◆ **EXERCISE DETAILS**
Repeat each record that follows, keeping it identical.

== SUPPLIED ENTRIES

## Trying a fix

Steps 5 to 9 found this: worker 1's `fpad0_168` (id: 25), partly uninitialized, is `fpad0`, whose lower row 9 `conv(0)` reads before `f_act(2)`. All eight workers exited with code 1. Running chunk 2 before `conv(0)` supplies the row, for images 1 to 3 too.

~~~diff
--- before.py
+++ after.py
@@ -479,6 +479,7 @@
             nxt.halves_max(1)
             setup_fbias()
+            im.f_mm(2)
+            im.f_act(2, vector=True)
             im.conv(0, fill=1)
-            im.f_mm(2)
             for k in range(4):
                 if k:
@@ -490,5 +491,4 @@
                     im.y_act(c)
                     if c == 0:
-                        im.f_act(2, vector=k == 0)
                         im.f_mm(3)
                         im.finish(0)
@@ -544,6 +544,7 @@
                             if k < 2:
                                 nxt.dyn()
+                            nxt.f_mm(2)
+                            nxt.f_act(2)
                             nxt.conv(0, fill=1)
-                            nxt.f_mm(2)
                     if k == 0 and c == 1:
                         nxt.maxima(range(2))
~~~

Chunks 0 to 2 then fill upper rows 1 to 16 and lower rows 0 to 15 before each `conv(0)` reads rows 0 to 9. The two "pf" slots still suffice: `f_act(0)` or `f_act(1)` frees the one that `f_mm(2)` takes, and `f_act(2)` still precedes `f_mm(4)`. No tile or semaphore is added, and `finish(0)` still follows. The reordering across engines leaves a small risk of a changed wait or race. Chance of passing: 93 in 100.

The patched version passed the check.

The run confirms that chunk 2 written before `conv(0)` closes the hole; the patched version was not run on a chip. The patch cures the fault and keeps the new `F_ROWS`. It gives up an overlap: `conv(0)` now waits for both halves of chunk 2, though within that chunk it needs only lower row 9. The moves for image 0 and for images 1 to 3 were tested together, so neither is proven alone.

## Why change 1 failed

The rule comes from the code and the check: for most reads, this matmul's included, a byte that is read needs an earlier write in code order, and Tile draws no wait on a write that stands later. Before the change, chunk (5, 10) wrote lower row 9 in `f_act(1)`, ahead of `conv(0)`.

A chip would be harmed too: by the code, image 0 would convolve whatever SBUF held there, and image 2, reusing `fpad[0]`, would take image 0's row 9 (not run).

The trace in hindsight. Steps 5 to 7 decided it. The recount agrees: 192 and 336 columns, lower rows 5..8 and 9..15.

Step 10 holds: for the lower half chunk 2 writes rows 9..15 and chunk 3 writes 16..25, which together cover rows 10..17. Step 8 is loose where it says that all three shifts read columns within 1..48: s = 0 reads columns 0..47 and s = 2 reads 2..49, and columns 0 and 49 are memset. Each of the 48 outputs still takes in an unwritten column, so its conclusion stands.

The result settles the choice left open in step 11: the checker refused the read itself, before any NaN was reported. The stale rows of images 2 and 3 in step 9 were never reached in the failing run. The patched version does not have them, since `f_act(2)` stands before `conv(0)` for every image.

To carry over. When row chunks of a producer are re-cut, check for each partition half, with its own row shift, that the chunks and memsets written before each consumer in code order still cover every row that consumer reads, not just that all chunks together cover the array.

====

◆ **TASK ANSWER**
## Trying a fix

Steps 5 to 9 found this: worker 1's `fpad0_168` (id: 25), partly uninitialized, is `fpad0`, whose lower row 9 `conv(0)` reads before `f_act(2)`. All eight workers exited with code 1. Running chunk 2 before `conv(0)` supplies the row, for images 1 to 3 too.

~~~diff
--- before.py
+++ after.py
@@ -479,6 +479,7 @@
             nxt.halves_max(1)
             setup_fbias()
+            im.f_mm(2)
+            im.f_act(2, vector=True)
             im.conv(0, fill=1)
-            im.f_mm(2)
             for k in range(4):
                 if k:
@@ -490,5 +491,4 @@
                     im.y_act(c)
                     if c == 0:
-                        im.f_act(2, vector=k == 0)
                         im.f_mm(3)
                         im.finish(0)
@@ -544,6 +544,7 @@
                             if k < 2:
                                 nxt.dyn()
+                            nxt.f_mm(2)
+                            nxt.f_act(2)
                             nxt.conv(0, fill=1)
-                            nxt.f_mm(2)
                     if k == 0 and c == 1:
                         nxt.maxima(range(2))
~~~

Chunks 0 to 2 then fill upper rows 1 to 16 and lower rows 0 to 15 before each `conv(0)` reads rows 0 to 9. The two "pf" slots still suffice: `f_act(0)` or `f_act(1)` frees the one that `f_mm(2)` takes, and `f_act(2)` still precedes `f_mm(4)`. No tile or semaphore is added, and `finish(0)` still follows. The reordering across engines leaves a small risk of a changed wait or race. Chance of passing: 93 in 100.

The patched version passed the check.

The run confirms that chunk 2 written before `conv(0)` closes the hole; the patched version was not run on a chip. The patch cures the fault and keeps the new `F_ROWS`. It gives up an overlap: `conv(0)` now waits for both halves of chunk 2, though within that chunk it needs only lower row 9. The moves for image 0 and for images 1 to 3 were tested together, so neither is proven alone.

## Why change 1 failed

The rule comes from the code and the check: for most reads, this matmul's included, a byte that is read needs an earlier write in code order, and Tile draws no wait on a write that stands later. Before the change, chunk (5, 10) wrote lower row 9 in `f_act(1)`, ahead of `conv(0)`.

A chip would be harmed too: by the code, image 0 would convolve whatever SBUF held there, and image 2, reusing `fpad[0]`, would take image 0's row 9 (not run).

The trace in hindsight. Steps 5 to 7 decided it. The recount agrees: 192 and 336 columns, lower rows 5..8 and 9..15.

Step 10 holds: for the lower half chunk 2 writes rows 9..15 and chunk 3 writes 16..25, which together cover rows 10..17. Step 8 is loose where it says that all three shifts read columns within 1..48: s = 0 reads columns 0..47 and s = 2 reads 2..49, and columns 0 and 49 are memset. Each of the 48 outputs still takes in an unwritten column, so its conclusion stands.

The result settles the choice left open in step 11: the checker refused the read itself, before any NaN was reported. The stale rows of images 2 and 3 in step 9 were never reached in the failing run. The patched version does not have them, since `f_act(2)` stands before `conv(0)` for every image.

To carry over. When row chunks of a producer are re-cut, check for each partition half, with its own row shift, that the chunks and memsets written before each consumer in code order still cover every row that consumer reads, not just that all chunks together cover the array.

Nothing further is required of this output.